Segment Start: RECORDS TO USE

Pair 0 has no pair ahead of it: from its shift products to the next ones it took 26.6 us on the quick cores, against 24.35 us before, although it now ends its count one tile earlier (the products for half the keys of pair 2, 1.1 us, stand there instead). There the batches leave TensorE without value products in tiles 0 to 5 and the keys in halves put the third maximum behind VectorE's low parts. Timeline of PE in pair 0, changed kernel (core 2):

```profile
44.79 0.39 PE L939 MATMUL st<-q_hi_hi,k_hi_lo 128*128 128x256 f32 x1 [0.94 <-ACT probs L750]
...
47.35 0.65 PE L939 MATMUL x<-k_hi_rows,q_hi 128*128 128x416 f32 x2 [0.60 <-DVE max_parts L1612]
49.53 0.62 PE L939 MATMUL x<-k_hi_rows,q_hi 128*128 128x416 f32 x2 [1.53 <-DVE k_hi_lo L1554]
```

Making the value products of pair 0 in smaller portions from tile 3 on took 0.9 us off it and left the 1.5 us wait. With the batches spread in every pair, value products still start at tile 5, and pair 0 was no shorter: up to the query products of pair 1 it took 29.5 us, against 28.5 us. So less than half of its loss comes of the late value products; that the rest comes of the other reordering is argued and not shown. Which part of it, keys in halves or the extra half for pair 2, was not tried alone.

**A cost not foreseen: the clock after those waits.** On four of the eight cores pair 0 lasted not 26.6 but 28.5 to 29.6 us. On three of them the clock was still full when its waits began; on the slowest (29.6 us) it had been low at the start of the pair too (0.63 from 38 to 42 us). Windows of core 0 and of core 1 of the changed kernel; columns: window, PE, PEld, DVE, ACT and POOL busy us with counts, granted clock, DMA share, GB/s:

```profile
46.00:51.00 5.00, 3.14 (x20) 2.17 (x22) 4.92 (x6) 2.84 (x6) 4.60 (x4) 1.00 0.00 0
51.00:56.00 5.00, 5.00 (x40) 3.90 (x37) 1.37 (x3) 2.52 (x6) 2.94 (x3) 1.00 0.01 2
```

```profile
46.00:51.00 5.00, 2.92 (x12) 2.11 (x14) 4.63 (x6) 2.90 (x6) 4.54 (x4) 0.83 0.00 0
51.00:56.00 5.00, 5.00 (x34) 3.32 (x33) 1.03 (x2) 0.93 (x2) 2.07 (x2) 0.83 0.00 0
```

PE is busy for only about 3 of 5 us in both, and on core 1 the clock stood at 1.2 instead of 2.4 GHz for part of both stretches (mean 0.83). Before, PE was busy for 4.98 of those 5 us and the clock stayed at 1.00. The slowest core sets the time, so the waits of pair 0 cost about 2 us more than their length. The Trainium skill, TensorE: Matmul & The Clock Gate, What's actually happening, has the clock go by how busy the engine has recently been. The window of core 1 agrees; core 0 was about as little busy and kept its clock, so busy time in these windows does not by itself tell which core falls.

Segment End: RECORDS TO USE
Segment Start: RECORDS TO USE

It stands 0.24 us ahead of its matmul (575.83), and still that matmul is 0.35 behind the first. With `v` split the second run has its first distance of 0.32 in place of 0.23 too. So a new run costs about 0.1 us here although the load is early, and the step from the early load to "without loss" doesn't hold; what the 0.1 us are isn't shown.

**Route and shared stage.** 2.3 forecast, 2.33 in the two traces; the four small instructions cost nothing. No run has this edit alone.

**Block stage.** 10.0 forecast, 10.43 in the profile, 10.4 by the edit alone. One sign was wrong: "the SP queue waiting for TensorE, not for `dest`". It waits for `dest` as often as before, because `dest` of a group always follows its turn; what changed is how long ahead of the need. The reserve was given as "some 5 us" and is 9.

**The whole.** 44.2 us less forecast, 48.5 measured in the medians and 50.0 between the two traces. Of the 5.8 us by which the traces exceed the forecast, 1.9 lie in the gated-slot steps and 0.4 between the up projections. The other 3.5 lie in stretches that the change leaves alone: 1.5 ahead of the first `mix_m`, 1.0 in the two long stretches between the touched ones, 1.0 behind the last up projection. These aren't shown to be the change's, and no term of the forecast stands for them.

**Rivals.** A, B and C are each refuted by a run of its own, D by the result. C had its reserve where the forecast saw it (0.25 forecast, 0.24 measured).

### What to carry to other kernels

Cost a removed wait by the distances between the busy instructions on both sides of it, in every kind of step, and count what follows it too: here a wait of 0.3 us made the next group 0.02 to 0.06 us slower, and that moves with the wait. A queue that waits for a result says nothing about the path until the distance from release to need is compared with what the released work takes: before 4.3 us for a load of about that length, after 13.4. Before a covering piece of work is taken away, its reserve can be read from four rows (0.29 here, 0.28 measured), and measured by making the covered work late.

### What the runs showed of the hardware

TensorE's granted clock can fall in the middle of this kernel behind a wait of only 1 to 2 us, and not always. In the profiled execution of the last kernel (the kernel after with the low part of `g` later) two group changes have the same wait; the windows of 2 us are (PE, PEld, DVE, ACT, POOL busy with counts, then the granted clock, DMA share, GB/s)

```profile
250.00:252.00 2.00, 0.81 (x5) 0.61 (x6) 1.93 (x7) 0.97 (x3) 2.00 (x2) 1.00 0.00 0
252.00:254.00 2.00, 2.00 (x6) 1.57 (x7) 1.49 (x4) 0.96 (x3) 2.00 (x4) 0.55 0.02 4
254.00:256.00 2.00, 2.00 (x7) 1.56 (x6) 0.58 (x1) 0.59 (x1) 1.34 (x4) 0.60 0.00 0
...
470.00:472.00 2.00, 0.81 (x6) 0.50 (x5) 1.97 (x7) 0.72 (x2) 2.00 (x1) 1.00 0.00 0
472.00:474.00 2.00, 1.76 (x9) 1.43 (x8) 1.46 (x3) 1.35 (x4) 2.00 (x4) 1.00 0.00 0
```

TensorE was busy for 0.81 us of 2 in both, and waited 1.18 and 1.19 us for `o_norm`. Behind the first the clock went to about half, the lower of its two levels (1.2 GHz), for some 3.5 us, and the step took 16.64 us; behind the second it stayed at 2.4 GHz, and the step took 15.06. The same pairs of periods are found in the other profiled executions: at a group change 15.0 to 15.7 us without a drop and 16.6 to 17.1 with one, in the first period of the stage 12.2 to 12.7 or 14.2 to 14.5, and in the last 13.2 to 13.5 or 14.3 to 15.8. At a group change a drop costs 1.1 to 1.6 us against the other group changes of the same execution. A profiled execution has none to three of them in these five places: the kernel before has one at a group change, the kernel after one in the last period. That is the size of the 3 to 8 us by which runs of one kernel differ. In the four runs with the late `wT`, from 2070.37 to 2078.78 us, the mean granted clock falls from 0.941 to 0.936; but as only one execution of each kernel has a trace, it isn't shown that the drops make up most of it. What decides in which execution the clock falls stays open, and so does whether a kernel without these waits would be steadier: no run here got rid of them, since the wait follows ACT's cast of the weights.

Segment End: RECORDS TO USE
Segment Start: RECORDS TO USE

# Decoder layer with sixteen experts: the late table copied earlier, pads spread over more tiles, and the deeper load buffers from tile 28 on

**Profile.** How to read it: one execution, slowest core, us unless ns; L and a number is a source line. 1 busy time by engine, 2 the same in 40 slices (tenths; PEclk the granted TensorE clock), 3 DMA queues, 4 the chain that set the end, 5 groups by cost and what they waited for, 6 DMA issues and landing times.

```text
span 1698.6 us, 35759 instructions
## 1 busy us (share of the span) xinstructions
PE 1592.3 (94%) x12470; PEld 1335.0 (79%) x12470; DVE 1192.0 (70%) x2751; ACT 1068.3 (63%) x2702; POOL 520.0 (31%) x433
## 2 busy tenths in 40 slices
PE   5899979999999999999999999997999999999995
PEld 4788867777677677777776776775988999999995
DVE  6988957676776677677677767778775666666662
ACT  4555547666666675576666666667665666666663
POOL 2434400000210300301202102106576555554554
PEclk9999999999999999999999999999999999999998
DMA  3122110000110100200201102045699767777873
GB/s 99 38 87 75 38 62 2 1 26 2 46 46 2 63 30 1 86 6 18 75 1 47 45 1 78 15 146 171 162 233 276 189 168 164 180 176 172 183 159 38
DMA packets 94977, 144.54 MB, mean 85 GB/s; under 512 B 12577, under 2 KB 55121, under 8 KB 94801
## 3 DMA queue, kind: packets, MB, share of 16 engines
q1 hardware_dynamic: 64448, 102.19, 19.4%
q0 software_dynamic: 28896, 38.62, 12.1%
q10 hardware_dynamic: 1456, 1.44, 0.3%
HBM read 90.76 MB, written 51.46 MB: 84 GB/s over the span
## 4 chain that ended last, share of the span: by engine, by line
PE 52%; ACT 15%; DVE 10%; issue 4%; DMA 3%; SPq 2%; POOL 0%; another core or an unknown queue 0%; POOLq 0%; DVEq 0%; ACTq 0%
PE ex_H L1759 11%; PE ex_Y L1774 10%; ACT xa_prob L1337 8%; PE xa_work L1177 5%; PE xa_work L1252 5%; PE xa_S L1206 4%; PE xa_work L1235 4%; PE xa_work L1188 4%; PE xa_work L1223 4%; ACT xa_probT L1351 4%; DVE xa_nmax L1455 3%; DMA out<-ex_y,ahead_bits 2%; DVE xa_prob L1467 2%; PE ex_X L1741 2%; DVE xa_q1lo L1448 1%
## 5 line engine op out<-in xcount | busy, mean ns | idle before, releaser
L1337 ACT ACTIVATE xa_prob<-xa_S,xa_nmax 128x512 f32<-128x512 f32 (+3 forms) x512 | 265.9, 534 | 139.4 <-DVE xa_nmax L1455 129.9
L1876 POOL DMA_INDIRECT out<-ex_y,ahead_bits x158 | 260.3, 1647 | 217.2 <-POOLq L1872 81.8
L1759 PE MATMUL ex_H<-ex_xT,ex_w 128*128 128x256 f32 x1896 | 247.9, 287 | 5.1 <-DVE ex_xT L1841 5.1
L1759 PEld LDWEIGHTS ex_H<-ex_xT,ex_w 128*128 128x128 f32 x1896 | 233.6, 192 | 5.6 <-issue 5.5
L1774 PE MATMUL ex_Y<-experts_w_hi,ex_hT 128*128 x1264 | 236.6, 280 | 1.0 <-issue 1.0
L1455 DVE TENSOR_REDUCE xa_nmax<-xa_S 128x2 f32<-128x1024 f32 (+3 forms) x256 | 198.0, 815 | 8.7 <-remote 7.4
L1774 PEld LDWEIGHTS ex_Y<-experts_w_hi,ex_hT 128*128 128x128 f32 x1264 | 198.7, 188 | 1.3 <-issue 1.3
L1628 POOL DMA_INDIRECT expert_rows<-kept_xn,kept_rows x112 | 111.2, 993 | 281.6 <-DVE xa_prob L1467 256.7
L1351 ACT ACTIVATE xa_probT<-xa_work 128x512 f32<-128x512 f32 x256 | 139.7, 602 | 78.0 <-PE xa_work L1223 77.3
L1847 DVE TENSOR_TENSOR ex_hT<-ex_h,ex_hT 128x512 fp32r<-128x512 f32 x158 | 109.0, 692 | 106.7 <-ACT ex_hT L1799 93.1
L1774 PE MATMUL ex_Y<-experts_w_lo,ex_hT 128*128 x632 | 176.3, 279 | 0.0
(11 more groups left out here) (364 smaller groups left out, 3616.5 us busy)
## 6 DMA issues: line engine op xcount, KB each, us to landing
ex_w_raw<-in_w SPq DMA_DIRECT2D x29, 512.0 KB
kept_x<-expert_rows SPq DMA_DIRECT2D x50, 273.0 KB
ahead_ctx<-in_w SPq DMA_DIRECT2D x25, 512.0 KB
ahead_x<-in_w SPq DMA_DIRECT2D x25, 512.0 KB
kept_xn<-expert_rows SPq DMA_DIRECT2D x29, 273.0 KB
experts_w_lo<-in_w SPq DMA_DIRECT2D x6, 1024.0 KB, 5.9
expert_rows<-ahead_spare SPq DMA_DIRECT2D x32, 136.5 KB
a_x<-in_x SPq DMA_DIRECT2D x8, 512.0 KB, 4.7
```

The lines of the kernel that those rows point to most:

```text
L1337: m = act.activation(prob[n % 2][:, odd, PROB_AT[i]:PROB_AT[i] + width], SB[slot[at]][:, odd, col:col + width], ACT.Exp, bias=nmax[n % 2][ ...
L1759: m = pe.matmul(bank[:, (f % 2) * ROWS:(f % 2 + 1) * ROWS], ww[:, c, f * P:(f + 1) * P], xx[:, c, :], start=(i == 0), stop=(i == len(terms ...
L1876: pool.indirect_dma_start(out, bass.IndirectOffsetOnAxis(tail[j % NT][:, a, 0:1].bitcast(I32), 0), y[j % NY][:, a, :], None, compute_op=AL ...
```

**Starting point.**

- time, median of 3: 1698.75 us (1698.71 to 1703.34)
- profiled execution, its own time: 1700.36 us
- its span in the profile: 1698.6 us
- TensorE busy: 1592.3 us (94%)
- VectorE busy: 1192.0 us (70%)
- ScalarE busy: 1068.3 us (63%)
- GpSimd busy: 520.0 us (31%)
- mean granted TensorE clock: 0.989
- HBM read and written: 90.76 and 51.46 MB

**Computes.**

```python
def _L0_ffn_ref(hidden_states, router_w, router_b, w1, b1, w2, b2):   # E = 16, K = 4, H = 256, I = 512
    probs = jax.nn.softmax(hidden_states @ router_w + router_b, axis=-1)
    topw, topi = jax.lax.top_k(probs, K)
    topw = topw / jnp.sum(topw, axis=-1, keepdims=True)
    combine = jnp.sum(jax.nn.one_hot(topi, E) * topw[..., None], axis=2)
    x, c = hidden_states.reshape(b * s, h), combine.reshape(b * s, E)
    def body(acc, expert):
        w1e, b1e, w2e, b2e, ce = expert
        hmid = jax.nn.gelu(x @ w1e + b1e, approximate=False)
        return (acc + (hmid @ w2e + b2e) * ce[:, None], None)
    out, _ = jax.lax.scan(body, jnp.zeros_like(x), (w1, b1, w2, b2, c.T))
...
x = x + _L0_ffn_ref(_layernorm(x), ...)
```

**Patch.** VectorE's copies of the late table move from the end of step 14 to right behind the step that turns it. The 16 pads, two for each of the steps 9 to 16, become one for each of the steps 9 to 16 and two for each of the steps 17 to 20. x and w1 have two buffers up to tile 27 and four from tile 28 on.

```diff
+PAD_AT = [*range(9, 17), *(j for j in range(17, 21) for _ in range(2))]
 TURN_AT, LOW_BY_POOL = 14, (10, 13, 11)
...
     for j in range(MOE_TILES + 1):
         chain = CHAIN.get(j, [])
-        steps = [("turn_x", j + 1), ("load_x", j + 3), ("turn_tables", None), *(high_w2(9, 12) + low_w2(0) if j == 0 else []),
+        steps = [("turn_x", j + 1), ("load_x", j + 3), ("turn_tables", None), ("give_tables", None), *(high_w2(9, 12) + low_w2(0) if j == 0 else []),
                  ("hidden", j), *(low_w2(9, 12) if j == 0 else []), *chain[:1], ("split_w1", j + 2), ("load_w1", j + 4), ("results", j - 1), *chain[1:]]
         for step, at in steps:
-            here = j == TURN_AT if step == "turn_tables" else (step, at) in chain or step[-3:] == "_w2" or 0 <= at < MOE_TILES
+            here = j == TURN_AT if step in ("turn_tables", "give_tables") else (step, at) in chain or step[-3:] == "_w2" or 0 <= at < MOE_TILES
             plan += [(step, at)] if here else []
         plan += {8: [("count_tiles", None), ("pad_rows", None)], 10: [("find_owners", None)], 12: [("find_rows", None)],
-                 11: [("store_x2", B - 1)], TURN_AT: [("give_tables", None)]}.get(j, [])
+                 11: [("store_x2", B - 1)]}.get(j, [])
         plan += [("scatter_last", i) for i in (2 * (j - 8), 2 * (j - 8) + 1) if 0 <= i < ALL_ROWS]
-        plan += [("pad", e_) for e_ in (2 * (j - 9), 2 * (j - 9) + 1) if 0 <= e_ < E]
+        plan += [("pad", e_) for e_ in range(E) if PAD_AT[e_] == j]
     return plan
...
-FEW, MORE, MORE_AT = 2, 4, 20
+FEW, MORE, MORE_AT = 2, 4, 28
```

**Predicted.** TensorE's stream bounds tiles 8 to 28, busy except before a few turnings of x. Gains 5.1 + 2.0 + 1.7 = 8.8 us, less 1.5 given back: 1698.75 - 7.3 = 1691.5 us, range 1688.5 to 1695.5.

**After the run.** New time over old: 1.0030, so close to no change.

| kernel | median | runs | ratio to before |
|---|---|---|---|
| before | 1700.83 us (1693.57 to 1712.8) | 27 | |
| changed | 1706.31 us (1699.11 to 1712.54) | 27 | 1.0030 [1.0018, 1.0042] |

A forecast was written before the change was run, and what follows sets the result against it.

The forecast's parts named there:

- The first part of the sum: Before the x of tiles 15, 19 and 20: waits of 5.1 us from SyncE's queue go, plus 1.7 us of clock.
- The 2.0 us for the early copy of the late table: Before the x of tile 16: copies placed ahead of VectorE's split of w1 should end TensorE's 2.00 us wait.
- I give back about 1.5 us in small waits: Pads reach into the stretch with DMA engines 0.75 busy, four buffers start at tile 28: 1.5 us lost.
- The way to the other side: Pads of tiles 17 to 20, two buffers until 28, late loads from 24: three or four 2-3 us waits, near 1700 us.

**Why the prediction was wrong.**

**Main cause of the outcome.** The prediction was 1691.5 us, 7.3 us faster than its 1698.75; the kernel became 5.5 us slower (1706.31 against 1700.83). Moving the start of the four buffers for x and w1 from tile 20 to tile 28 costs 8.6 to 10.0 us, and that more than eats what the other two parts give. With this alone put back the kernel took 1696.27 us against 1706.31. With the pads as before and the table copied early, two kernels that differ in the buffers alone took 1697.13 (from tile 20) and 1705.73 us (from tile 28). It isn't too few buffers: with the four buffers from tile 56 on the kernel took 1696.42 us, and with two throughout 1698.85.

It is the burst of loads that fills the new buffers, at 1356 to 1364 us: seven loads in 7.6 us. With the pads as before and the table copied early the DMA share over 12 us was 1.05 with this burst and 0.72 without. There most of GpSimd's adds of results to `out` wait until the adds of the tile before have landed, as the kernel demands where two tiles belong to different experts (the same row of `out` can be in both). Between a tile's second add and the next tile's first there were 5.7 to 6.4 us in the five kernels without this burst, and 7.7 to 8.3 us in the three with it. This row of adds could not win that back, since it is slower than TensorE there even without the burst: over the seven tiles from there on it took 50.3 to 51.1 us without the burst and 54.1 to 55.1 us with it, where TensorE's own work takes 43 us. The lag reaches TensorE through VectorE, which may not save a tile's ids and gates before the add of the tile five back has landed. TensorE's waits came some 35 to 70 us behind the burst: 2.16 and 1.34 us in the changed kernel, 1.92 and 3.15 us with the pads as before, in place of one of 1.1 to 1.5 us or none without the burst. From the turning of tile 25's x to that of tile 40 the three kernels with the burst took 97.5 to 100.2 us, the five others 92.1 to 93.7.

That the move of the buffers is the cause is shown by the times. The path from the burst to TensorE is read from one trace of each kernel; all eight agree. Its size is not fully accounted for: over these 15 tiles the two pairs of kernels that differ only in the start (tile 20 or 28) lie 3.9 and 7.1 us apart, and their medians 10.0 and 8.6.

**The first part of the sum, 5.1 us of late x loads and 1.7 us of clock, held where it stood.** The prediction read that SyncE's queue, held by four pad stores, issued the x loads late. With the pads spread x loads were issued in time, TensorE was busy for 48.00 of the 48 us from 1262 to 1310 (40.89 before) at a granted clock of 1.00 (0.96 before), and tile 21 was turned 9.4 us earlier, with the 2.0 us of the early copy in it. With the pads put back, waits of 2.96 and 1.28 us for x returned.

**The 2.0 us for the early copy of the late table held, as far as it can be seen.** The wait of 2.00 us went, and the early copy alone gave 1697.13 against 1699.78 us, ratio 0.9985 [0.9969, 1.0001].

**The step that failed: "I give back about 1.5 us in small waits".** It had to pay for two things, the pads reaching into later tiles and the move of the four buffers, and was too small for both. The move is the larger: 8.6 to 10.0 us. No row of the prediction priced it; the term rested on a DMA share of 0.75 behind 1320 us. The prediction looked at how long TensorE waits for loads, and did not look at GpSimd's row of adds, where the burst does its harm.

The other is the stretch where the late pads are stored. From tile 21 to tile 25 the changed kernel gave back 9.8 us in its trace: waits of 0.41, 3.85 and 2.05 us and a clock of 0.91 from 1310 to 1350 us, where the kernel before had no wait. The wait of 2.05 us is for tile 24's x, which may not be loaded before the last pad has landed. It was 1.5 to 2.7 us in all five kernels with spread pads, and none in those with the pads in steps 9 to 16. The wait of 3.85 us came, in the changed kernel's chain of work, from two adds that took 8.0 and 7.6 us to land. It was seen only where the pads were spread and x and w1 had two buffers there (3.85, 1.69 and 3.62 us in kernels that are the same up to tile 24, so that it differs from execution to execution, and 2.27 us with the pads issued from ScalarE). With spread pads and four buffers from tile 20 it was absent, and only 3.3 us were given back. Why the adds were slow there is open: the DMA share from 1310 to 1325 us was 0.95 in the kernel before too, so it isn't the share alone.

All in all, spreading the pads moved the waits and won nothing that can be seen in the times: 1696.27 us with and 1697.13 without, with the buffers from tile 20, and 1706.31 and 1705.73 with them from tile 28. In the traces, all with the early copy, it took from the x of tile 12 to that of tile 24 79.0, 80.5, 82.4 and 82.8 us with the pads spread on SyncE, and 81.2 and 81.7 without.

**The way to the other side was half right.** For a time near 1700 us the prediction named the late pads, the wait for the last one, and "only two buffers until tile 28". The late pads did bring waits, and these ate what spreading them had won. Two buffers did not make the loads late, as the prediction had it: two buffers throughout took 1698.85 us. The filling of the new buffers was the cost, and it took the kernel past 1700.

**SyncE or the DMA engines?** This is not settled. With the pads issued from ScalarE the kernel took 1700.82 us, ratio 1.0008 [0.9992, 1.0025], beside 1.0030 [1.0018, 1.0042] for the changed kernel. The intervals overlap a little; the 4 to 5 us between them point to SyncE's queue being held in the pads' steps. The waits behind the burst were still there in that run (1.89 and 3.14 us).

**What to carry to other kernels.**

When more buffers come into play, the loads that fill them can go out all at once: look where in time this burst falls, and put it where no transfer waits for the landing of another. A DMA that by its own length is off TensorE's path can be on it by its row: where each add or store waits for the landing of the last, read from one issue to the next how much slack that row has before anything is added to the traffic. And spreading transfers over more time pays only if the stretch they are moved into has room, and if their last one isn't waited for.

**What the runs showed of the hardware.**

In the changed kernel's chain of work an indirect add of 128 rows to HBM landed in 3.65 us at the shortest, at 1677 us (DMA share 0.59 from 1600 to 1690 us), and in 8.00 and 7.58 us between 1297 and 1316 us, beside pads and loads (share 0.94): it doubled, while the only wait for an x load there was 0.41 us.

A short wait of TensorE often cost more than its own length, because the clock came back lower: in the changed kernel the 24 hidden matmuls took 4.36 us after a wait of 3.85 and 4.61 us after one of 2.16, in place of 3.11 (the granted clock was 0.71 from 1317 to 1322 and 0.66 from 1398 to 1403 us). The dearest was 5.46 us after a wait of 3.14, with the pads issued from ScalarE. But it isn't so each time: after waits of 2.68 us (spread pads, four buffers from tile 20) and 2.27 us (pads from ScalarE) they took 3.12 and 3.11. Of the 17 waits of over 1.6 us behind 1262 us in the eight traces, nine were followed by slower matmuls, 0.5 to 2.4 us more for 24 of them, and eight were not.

Segment End: RECORDS TO USE

EXERCISE BRIEF: Compute the number of lines in the records that contain the string "slices", and return that number alone.

ANSWER TO THIS EXERCISE: 2